Input records: Begin

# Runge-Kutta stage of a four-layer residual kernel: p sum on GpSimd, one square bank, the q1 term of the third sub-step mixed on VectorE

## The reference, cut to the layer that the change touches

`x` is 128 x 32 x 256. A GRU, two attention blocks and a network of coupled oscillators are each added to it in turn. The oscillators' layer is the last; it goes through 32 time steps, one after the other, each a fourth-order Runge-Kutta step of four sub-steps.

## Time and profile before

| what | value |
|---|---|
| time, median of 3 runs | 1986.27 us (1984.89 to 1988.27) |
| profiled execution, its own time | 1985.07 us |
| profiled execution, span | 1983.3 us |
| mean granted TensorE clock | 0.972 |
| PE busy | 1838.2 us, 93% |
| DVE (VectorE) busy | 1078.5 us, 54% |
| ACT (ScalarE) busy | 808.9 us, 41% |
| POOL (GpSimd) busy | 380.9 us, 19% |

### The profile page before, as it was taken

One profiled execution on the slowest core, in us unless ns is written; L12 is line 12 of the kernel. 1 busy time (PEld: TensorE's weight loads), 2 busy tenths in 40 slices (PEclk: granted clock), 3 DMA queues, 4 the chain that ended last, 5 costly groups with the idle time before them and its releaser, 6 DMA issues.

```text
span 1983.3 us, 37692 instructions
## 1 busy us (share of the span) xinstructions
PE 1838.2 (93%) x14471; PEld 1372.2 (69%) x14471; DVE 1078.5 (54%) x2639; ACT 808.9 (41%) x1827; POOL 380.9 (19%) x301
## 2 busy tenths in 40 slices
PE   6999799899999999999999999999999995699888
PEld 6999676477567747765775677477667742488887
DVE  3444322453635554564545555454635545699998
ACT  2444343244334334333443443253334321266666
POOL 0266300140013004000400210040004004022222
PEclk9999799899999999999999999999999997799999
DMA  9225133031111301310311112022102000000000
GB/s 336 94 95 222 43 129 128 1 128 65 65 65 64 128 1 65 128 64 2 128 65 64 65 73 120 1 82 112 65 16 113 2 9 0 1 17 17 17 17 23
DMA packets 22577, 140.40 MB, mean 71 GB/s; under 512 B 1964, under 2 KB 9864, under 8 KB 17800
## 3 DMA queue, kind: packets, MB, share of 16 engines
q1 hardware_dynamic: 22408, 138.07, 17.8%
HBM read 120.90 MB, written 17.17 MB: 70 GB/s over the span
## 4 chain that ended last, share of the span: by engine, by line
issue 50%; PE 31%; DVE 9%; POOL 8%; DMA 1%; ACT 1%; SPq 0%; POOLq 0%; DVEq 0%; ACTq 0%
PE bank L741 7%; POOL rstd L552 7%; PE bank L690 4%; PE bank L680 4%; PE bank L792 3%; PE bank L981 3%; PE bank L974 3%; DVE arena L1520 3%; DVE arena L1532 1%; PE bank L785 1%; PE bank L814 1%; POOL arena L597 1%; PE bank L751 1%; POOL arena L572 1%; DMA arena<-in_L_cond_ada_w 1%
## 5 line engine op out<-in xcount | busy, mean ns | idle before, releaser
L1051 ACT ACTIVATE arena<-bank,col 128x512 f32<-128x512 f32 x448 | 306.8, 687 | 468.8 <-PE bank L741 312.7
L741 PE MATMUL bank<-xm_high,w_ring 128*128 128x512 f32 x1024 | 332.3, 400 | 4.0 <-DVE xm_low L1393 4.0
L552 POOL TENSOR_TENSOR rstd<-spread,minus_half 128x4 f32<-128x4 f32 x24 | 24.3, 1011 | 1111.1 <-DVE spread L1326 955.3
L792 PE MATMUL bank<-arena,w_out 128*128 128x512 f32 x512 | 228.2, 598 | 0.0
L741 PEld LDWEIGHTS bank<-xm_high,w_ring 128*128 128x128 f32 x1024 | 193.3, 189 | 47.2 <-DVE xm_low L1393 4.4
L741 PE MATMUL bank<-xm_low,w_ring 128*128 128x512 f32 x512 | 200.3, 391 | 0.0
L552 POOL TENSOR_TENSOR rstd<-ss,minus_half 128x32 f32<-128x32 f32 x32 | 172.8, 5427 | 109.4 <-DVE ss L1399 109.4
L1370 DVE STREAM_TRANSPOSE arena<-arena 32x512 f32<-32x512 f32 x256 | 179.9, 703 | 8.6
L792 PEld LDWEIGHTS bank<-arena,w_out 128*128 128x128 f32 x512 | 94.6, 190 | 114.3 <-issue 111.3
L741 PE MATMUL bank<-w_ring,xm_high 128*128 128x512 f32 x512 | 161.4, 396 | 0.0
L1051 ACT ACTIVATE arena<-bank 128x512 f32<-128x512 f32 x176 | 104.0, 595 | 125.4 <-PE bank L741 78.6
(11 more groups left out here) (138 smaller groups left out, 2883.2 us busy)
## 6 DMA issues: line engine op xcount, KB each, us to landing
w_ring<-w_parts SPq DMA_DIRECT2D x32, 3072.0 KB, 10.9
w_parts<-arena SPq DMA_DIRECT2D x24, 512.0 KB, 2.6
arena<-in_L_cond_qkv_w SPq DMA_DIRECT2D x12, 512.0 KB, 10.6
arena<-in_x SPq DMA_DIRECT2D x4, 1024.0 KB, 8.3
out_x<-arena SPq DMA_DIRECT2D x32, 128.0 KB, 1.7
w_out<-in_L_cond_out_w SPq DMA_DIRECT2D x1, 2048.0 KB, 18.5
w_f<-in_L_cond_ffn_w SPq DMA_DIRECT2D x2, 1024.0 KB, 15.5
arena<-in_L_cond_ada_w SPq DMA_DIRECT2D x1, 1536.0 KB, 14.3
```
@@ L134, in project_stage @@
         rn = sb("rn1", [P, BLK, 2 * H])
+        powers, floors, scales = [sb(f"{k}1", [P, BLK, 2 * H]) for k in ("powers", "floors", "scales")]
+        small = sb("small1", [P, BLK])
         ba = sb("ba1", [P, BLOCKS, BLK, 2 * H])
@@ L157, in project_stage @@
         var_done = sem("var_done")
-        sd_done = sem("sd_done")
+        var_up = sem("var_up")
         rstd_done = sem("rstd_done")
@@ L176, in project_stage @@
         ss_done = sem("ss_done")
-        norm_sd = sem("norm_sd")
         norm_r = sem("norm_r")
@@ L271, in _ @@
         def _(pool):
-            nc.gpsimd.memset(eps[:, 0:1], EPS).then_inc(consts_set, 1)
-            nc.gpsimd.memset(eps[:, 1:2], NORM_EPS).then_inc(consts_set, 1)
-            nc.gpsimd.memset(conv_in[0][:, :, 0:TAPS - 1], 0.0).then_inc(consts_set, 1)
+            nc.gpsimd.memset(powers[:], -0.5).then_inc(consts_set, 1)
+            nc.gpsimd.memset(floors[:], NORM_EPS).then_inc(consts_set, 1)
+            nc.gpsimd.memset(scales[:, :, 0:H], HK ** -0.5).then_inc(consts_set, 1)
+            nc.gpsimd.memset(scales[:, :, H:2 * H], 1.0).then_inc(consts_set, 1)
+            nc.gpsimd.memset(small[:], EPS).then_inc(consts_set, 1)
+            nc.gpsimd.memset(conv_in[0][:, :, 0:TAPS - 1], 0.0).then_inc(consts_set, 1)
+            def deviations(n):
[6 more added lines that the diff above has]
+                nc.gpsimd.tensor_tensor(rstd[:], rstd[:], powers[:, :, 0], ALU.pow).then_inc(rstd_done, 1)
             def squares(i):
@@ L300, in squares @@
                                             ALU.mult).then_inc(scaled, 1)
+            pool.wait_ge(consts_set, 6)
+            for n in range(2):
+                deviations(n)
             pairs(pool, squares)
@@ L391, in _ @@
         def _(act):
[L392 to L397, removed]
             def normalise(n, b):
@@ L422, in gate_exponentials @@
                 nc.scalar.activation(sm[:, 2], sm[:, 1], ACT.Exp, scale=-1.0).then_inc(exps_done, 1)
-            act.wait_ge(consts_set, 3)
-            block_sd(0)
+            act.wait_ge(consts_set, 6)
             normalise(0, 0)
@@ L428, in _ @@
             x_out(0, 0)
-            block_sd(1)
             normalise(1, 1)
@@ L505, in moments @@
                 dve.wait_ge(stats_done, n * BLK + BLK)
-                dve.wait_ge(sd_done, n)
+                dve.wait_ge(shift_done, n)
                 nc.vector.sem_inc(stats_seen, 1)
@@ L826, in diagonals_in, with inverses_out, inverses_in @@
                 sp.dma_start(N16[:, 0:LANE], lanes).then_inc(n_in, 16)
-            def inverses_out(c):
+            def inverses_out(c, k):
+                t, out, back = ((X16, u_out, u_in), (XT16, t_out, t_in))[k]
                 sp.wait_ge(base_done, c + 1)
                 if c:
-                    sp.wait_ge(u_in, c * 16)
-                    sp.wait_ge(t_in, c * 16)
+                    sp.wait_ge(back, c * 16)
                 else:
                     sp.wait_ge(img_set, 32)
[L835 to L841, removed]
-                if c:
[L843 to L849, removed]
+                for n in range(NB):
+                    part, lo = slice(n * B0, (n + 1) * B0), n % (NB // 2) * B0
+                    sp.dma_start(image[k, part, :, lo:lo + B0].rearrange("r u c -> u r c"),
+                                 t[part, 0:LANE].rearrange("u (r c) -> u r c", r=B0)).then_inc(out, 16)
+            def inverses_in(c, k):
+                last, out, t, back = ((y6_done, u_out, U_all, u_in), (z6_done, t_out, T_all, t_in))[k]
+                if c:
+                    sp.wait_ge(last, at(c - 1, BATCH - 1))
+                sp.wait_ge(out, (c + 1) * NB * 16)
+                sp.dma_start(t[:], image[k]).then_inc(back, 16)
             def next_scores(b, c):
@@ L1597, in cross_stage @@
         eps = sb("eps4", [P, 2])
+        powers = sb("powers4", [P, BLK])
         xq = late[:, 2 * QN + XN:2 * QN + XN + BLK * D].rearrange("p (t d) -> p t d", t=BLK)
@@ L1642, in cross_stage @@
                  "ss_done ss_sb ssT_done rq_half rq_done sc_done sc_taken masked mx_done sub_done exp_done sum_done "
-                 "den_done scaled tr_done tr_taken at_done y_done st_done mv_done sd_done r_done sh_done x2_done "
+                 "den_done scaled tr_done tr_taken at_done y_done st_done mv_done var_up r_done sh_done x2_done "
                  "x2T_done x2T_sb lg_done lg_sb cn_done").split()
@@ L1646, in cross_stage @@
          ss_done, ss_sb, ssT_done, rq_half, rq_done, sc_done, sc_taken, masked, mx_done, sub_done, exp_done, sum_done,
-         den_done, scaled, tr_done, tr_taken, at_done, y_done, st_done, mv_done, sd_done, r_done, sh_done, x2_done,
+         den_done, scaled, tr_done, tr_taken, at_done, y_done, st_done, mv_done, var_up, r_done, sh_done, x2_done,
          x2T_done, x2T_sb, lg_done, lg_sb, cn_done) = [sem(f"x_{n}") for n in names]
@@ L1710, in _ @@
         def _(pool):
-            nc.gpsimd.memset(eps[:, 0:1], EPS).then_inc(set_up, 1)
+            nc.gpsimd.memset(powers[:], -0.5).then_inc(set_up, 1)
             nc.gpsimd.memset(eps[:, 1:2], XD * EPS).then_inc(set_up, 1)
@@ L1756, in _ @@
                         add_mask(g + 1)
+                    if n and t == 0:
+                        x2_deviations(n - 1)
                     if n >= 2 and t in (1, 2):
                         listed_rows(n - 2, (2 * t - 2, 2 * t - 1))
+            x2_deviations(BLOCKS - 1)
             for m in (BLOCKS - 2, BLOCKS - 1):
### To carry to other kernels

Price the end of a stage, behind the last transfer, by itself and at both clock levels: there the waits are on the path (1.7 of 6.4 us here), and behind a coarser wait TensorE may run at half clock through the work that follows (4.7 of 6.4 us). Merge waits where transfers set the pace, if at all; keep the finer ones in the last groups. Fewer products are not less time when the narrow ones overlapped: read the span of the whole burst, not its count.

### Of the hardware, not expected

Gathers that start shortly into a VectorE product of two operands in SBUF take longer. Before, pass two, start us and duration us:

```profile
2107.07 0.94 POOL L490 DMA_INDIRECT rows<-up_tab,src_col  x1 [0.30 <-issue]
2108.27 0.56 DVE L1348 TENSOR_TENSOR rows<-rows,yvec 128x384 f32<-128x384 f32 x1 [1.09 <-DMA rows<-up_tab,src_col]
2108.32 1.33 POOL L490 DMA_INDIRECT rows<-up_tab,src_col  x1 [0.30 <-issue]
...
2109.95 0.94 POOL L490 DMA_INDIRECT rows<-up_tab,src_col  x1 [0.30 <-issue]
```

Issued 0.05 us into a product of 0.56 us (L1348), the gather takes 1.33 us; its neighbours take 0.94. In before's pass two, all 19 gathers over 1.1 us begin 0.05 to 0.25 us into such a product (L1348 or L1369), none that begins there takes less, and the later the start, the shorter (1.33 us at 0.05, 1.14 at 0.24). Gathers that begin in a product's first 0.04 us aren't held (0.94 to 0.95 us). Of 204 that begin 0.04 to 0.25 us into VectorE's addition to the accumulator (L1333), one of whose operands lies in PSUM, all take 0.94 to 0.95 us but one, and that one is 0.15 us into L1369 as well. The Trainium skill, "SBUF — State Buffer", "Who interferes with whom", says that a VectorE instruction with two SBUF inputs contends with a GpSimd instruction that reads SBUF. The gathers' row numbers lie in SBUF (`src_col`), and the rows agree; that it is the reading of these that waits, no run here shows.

Input records: End

#### [Your assignment]
After reading the entries above, state the number of lines that contain the word "Runge", adding nothing else.

#### [Written solution]
2